Le 20 février, la Cour suprême annule les décisions de la Maison-Blanche qui avait imposé à la planète des hausses spectaculaires de droits de douane. Trump répliquait avec une bordée d’injures à l’adresse de la plus haute cour de justice du pays. Puis il est revenu à la charge avec de nouvelles mesures – 15 % d’augmentation appliquée de manière uniforme –, confirmant ainsi son immense mépris pour la Constitution et les contre-pouvoirs.
Ukraine et Proche-Orient : l’impasse diplomatique
Il reste peu de chose des premières gesticulations flamboyantes du nouveau président en 2025. Sauf ceci : les lubies du milliardaire républicain ont déboussolé tous les alliés des États-Unis. Pour le reste, les deux conflits majeurs du moment – l’agression russe en Ukraine, l’affrontement entre Israël et les Palestiniens – se sont perdus dans le brouillard de la guerre.
Sur l’Ukraine, combien de réunions dans les pays du Golfe, à Genève, Mar-a-Lago, en Alaska ? Au final, un bluff monumental. Aujourd’hui tout le monde a compris que Poutine dictera son tempo jusqu’au bout. Mais en coulisse, Washington et Moscou discutent déjà de partenariats économiques pour le jour d’après. Une diplomatie clandestine où l’on parle pétrole et minerais rares dans le sous-sol russe est en cours. Dans un cynisme absolu, les envoyés spéciaux du Kremlin se servent de cette guerre meurtrière pour obtenir de la part de Washington des clauses très favorables pour de futurs contrats.

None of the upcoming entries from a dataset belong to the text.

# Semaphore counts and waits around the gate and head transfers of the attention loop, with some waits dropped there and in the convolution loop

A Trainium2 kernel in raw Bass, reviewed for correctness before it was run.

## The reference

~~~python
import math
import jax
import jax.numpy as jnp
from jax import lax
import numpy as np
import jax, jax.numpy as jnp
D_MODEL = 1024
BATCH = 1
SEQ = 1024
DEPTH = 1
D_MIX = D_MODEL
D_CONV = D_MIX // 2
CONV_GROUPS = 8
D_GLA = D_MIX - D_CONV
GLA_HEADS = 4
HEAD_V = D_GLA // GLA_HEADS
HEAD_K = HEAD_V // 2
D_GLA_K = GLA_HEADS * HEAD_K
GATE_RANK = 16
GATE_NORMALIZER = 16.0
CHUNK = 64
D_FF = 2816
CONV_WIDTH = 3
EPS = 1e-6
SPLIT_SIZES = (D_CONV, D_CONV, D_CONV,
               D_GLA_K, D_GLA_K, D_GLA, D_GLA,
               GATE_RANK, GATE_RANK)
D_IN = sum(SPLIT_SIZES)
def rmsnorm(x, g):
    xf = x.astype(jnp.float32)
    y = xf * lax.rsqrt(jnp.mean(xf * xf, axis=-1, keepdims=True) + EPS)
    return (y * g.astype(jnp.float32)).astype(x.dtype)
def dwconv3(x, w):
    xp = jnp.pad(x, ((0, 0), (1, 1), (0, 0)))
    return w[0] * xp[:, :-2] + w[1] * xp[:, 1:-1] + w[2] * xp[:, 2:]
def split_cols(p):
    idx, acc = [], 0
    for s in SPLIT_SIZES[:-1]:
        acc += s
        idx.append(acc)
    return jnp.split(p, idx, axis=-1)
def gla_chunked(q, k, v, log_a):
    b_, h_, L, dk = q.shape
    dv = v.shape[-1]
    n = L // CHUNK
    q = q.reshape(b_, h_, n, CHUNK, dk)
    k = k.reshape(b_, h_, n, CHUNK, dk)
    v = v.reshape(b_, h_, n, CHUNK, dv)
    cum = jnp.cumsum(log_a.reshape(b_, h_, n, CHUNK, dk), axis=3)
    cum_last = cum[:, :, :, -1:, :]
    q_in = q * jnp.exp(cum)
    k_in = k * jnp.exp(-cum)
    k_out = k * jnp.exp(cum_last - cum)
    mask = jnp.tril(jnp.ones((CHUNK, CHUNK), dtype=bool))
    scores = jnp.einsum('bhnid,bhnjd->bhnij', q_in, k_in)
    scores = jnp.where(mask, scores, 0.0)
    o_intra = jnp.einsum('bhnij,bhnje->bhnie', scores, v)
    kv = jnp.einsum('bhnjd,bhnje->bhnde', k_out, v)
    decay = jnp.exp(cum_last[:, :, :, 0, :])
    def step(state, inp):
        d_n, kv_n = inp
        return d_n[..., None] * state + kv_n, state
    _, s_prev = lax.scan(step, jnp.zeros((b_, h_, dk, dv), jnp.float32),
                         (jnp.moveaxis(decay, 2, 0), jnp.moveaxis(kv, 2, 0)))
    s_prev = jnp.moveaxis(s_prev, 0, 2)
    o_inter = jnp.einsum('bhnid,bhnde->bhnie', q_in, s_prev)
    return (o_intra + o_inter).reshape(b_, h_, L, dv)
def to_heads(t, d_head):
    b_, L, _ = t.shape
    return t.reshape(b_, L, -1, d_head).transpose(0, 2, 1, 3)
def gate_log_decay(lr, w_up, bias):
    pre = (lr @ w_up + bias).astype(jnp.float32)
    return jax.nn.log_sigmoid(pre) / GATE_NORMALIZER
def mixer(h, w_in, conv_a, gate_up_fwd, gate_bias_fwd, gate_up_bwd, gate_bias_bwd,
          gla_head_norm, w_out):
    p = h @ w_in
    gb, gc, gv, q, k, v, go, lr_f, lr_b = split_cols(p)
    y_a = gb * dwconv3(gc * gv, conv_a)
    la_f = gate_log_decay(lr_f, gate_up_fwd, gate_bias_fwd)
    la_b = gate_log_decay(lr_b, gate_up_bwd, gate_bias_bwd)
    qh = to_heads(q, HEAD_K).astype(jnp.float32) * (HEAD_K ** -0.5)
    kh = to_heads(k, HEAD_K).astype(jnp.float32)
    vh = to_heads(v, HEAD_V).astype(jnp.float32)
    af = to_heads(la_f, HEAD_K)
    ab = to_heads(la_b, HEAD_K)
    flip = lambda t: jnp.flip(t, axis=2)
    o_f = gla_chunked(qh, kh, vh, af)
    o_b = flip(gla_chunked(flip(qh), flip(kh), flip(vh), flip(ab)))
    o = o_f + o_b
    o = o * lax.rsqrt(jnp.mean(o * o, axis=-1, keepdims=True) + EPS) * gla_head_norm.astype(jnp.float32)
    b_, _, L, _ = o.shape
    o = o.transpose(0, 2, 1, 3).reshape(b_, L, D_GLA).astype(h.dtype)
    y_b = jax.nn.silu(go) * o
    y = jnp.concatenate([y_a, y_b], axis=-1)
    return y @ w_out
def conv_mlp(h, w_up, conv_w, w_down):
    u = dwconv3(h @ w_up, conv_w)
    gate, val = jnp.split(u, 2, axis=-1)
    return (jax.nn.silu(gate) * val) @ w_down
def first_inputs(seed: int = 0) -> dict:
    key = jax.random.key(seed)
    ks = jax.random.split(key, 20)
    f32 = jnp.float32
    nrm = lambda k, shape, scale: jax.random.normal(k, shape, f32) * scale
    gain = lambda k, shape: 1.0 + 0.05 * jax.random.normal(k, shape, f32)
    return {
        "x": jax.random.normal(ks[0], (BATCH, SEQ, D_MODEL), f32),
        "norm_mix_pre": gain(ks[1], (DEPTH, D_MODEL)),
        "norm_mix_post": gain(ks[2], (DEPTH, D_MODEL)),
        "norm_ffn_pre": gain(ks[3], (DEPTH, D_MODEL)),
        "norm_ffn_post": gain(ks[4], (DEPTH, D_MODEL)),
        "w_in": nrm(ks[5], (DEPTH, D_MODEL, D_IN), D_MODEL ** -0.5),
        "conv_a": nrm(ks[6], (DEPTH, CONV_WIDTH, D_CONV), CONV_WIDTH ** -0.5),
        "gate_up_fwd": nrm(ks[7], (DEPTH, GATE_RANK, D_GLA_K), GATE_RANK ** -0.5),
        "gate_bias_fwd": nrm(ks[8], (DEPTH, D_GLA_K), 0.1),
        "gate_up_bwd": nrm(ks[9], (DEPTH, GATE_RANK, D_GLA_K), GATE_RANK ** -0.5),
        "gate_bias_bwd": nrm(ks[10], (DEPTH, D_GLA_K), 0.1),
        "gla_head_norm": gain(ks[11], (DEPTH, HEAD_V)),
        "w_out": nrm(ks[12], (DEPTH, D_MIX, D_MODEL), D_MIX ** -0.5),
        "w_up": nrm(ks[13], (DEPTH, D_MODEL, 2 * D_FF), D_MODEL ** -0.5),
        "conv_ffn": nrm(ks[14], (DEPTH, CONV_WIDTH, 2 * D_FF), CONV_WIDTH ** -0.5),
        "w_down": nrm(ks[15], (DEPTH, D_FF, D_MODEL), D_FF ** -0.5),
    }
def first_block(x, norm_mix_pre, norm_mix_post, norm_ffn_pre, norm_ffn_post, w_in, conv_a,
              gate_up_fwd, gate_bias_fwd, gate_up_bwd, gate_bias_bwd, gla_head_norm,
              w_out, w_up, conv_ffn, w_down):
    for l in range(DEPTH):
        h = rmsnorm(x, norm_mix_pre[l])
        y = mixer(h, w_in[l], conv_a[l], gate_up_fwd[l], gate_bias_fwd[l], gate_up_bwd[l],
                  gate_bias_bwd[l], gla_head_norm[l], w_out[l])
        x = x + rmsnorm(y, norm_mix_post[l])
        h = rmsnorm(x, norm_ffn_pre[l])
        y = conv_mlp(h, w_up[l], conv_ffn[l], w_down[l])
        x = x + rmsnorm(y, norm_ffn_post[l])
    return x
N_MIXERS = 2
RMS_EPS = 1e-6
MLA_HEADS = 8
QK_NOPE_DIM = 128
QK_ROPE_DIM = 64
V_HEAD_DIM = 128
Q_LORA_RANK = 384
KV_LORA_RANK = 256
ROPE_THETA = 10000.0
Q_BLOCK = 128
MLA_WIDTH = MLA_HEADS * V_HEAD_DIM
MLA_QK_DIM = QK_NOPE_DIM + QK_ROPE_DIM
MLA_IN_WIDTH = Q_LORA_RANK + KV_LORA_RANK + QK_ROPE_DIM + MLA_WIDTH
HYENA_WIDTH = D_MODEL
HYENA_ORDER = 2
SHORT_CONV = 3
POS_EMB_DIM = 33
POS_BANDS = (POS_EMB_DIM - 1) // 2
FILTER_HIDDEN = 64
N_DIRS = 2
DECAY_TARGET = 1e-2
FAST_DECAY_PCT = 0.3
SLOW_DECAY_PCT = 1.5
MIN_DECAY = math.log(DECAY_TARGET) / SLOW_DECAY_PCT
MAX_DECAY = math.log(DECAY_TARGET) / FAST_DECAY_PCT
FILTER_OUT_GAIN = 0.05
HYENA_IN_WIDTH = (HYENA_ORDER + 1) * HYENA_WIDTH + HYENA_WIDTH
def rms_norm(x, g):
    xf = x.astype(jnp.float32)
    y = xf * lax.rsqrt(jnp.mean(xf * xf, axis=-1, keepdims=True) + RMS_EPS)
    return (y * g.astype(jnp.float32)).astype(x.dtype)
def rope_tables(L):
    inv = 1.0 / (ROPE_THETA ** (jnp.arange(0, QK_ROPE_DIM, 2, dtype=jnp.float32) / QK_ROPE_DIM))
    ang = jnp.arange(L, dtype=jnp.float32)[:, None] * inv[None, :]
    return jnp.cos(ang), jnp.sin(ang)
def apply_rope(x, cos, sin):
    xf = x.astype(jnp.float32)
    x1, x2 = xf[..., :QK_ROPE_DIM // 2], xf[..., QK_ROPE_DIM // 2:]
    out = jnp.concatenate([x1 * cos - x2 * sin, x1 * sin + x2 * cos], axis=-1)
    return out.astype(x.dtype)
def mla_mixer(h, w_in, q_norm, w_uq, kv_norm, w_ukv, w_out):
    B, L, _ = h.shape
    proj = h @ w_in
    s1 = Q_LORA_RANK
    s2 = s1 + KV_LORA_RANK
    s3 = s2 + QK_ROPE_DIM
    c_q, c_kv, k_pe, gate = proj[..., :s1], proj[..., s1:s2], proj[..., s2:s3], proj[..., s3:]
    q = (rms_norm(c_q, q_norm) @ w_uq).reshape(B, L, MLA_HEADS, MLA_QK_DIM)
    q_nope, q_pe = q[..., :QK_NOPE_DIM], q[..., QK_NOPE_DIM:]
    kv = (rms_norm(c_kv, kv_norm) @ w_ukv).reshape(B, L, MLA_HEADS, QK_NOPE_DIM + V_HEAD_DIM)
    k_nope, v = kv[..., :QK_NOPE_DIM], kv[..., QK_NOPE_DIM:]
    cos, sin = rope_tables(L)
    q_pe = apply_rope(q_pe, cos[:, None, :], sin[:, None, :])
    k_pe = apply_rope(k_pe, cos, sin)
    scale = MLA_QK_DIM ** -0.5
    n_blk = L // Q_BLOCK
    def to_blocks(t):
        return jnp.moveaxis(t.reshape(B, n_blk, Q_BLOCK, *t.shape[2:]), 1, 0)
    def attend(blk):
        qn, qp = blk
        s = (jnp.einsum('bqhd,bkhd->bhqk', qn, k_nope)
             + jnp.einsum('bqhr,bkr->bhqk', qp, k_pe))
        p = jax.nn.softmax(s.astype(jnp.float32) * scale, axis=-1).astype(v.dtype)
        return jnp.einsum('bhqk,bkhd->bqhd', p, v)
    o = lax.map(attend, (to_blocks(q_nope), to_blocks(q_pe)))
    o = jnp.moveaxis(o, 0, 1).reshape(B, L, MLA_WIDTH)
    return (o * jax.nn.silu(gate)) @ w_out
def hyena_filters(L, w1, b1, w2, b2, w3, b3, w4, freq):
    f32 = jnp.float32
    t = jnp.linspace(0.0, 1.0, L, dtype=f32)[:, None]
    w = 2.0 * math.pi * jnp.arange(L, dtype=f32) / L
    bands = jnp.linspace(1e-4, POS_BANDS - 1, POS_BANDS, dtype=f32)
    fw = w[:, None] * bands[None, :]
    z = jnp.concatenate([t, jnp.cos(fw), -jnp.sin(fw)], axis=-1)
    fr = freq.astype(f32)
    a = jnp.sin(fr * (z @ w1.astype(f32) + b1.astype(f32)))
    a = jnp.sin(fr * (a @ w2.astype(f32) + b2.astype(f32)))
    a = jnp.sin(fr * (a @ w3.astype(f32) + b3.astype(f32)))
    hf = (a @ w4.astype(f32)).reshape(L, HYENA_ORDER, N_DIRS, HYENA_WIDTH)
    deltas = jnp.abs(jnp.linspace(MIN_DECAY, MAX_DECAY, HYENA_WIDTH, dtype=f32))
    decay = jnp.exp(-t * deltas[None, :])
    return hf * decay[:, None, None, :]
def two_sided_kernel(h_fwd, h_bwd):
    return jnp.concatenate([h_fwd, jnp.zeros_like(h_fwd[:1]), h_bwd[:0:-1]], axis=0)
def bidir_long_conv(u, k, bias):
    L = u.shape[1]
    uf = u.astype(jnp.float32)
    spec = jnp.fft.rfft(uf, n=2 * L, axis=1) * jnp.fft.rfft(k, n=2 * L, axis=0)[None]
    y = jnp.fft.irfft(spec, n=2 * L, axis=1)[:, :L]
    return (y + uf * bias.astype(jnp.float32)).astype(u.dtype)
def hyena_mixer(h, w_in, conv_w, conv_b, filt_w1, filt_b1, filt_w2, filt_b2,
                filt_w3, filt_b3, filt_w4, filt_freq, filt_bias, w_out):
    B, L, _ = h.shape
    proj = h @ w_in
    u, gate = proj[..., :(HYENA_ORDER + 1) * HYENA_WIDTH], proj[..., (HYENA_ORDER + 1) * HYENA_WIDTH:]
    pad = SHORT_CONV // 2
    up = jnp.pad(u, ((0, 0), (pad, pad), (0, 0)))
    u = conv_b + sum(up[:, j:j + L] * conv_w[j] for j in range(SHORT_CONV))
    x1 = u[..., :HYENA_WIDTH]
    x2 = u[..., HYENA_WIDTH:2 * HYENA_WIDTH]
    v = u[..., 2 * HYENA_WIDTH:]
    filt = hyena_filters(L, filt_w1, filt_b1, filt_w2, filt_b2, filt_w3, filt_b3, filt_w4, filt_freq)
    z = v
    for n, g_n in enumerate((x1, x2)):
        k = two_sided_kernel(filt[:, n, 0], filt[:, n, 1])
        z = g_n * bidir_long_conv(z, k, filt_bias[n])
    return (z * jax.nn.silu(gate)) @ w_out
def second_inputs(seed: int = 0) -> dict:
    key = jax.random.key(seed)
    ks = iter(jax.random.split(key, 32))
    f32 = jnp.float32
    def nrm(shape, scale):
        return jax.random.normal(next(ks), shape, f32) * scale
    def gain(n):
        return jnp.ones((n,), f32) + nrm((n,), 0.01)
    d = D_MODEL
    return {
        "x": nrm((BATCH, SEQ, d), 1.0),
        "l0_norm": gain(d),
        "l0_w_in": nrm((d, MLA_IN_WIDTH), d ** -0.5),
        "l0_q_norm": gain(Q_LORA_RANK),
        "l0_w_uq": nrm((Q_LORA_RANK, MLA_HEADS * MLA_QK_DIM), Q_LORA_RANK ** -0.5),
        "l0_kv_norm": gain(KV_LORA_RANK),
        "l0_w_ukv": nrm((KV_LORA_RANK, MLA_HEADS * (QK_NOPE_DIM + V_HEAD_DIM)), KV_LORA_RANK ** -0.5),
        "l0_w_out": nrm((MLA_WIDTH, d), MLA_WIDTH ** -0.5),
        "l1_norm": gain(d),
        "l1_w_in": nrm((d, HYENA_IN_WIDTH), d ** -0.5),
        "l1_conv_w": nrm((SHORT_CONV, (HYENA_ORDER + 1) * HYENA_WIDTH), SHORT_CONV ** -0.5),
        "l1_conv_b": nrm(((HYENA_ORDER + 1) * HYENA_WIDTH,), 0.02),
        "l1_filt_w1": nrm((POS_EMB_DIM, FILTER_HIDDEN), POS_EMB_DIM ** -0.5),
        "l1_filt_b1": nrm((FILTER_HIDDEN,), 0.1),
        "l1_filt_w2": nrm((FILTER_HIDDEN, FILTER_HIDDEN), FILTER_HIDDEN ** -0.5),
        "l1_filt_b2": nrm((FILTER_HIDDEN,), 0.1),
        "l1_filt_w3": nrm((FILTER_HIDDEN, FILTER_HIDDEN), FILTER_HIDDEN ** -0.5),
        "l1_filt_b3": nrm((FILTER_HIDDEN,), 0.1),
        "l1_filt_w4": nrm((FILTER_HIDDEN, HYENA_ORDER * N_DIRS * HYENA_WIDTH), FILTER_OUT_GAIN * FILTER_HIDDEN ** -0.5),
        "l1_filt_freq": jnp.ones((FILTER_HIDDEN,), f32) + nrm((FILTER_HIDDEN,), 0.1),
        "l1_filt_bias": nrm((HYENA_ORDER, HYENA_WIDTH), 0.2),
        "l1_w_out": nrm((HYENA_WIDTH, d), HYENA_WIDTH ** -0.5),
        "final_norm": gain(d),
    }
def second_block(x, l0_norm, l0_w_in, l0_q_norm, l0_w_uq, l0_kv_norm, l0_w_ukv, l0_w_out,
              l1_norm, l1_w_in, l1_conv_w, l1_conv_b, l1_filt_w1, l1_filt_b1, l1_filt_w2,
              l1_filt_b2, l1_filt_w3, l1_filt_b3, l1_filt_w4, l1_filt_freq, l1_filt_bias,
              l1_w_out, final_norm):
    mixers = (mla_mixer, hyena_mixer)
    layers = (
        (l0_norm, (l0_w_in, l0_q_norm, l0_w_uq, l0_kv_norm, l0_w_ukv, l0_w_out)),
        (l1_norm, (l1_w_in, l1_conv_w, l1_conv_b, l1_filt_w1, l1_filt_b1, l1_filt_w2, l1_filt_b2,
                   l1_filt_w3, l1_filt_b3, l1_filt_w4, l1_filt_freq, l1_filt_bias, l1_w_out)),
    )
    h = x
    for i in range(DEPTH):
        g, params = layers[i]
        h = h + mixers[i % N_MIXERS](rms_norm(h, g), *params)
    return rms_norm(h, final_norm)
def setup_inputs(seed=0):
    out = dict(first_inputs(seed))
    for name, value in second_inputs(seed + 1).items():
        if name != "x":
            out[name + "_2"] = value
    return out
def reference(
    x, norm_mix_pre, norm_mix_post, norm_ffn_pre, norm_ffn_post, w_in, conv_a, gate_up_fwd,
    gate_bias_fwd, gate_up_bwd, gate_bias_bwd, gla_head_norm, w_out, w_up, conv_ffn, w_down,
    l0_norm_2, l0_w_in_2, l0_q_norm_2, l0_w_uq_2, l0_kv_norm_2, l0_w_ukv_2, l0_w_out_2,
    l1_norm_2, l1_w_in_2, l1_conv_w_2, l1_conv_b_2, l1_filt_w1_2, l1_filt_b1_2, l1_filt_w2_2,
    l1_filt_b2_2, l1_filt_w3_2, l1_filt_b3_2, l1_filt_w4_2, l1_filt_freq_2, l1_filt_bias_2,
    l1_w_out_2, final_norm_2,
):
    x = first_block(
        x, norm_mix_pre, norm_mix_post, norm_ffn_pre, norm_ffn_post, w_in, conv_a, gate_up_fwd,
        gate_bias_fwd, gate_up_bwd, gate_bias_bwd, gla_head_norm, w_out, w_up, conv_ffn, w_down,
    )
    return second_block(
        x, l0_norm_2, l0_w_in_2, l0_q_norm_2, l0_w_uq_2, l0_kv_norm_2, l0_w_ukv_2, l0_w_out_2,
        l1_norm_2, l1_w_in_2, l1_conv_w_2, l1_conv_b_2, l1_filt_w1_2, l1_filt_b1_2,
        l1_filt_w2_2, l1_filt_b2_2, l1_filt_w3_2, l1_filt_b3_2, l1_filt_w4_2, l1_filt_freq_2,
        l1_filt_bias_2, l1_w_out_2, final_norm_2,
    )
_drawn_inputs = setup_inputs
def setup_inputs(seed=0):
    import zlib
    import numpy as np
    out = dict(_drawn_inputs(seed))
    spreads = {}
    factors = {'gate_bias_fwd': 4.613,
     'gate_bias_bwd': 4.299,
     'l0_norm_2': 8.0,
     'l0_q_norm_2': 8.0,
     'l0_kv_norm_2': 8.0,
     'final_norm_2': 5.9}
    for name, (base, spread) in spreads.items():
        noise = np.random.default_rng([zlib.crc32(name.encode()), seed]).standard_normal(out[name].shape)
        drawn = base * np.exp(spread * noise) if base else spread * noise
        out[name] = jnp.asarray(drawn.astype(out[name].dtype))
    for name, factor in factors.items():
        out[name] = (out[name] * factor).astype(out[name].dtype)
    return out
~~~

Au Proche-Orient, le cessez-le-feu avec le Hamas à Gaza ressemble à un mirage. L’enclave palestinienne est fragmentée, les islamistes n’ont pas été désarmés, Tsahal occupe la bande côtière. Le plan Trump est en suspens, le conflit s’est déplacé en Cisjordanie.
Mi-mandat et repli sur la politique intérieure
Après la triple reculade de janvier, février, et l’impasse sur les deux crises internationales non résolues, Trump vient de prononcer un discours sur l’état de l’Union qui ressemblait fort à un appel électoral. Il a les yeux rivés sur le scrutin de novembre, ces élections de mi-mandat qui, comme le veut la tradition, sont perdues d’avance par le parti présidentiel. Un charcutage électoral est déjà en cours dans certains « swing states ». Trump veut aussi modifier les conditions du vote, imposer des papiers d’identité, voir des permis de conduire, pour éliminer une partie des votants issus de la communauté latino.
Un recentrage de la présidence Trump sur la politique intérieure apparaîtra peut-être comme un repli après les foucades intempestives des premières heures. Si l’on considère le projet Trump comme une révolution conservatrice radicale, visant à briser l’ordre international, à défaire l’État de droit aux États-Unis, une comparaison avec l’ultime séquence de la période révolutionnaire française, très précisément l’époque Thermidor – chute de Robespierre, fin de la Terreur – pourrait fournir une clé pour interpréter la seconde partie du mandat Trump. La Convention thermidorienne a débouché en effet sur un régime bourgeois conservateur menant au Directoire.
Bien sûr, l’hypothèse d’un recentrage n’est qu’une piste. Trump peut encore se cacher une nouvelle fois dans le brouillard de la guerre en lançant ses forces sur l’Iran des mollahs pour faire diversion et prendre le risque de perdre encore davantage le soutien de sa base électorale MAGA. Dans cette hypothèse, l’ouragan Trump n’aura été qu’une pure entreprise de démolition idéologique au service d’une ploutocratie.